* What the task asks
Only one stretch of the data below should be repeated: the lines from the line containing "now 14 slots" through the line containing "second feed-forward product.", inclusive, exactly as they are.
Record excerpts START
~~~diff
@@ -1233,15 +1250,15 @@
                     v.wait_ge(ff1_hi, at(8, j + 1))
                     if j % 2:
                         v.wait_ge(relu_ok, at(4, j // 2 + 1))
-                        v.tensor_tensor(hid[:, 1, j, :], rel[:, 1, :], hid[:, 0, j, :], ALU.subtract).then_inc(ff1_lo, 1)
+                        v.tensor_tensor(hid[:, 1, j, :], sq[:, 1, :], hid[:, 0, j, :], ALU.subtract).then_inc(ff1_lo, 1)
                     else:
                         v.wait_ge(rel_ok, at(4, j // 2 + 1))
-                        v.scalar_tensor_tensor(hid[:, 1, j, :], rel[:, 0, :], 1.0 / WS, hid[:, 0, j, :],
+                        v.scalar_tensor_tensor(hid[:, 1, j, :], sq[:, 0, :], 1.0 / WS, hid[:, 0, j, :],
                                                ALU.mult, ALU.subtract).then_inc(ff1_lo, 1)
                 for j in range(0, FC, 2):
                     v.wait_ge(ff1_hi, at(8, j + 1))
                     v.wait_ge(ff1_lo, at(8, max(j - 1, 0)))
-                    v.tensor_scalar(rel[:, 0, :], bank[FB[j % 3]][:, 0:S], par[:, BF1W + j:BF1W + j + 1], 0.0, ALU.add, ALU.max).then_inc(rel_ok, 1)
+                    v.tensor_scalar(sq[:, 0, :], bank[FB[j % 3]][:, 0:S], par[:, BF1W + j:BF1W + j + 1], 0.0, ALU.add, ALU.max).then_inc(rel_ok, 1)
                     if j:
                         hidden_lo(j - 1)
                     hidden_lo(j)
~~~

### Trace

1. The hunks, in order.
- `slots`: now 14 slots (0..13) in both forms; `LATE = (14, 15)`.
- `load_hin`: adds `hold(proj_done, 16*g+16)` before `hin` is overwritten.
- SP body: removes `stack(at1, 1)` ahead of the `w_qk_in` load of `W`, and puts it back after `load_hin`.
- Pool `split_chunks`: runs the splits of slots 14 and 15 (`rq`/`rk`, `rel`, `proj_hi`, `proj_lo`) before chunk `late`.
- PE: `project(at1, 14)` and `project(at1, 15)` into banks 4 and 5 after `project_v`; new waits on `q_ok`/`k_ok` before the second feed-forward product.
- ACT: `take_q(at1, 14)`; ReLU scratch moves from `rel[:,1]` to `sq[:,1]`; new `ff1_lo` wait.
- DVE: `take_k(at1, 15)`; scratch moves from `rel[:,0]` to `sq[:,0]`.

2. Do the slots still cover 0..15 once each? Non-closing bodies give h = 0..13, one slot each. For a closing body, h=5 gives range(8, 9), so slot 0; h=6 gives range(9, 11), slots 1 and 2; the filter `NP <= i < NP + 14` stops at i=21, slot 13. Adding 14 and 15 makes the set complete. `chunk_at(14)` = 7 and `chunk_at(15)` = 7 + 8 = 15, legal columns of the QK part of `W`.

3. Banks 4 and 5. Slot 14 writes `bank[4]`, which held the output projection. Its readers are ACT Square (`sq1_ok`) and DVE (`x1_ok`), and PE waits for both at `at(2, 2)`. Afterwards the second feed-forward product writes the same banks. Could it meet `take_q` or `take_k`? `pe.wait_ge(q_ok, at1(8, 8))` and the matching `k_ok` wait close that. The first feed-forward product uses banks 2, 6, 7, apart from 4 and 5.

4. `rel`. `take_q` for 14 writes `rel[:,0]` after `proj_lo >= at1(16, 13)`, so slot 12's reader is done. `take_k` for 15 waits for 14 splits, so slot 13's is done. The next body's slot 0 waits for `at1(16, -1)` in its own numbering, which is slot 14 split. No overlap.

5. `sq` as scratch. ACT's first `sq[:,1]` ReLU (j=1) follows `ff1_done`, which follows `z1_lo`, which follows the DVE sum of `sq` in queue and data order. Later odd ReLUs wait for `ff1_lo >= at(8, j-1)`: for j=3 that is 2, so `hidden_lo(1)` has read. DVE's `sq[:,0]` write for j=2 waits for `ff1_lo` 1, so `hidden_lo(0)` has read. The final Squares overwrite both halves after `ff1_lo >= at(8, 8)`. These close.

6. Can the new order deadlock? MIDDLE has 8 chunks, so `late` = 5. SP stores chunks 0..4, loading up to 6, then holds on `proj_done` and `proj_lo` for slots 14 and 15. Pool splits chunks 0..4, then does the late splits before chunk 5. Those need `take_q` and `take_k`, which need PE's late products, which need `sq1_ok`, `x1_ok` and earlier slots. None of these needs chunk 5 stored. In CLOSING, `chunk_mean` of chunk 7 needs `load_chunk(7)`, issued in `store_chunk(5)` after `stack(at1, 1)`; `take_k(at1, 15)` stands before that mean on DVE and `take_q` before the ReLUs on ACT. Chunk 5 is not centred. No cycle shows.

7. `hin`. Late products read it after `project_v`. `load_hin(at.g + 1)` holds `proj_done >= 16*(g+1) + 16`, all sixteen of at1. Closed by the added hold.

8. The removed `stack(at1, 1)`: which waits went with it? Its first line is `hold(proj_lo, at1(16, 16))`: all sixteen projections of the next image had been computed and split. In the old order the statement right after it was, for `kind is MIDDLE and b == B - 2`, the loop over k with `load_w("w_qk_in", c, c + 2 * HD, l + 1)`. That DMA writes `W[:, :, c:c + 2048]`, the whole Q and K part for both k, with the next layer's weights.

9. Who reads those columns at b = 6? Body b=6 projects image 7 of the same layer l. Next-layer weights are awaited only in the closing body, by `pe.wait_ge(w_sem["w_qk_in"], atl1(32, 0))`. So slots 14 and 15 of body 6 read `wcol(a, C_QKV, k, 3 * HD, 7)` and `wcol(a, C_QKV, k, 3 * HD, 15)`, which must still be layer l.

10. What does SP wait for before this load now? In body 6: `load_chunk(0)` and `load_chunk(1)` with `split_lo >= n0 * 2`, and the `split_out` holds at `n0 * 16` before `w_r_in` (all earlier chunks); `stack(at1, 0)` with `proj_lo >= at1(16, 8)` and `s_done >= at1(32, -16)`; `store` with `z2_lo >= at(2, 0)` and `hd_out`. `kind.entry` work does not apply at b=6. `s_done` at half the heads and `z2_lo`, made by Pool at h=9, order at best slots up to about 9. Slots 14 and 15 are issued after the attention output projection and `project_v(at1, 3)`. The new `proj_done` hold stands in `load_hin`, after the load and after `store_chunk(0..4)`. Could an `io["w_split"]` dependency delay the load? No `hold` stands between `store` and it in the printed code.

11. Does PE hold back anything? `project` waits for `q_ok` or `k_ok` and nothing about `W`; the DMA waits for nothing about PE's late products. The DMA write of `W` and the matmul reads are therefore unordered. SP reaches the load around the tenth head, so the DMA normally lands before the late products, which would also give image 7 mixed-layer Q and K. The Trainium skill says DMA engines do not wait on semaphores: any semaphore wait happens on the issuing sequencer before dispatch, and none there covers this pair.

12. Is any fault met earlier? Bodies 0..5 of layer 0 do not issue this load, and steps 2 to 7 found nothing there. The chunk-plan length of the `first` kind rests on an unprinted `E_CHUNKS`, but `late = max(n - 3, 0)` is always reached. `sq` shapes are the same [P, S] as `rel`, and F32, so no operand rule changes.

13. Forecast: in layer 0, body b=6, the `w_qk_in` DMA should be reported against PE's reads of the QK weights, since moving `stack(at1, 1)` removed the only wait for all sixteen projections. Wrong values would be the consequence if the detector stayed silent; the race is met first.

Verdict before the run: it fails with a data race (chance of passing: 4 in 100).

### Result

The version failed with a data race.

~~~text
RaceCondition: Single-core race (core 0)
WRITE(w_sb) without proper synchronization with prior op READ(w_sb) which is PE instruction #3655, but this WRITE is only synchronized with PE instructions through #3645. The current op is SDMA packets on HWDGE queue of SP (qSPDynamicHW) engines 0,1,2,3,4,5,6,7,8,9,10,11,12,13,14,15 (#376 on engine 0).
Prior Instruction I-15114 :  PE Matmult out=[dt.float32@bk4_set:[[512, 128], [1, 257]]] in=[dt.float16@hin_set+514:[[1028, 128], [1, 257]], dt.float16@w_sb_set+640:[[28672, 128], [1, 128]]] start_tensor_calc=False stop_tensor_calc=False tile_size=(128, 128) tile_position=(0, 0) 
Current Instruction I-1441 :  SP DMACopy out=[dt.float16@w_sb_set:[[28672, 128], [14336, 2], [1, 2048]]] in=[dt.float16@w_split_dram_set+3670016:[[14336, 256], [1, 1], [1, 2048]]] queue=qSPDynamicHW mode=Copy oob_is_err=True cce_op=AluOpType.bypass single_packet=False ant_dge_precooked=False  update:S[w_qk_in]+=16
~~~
Record excerpts END
* Task solution
- `slots`: now 14 slots (0..13) in both forms; `LATE = (14, 15)`.
- `load_hin`: adds `hold(proj_done, 16*g+16)` before `hin` is overwritten.
- SP body: removes `stack(at1, 1)` ahead of the `w_qk_in` load of `W`, and puts it back after `load_hin`.
- Pool `split_chunks`: runs the splits of slots 14 and 15 (`rq`/`rk`, `rel`, `proj_hi`, `proj_lo`) before chunk `late`.
- PE: `project(at1, 14)` and `project(at1, 15)` into banks 4 and 5 after `project_v`; new waits on `q_ok`/`k_ok` before the second feed-forward product.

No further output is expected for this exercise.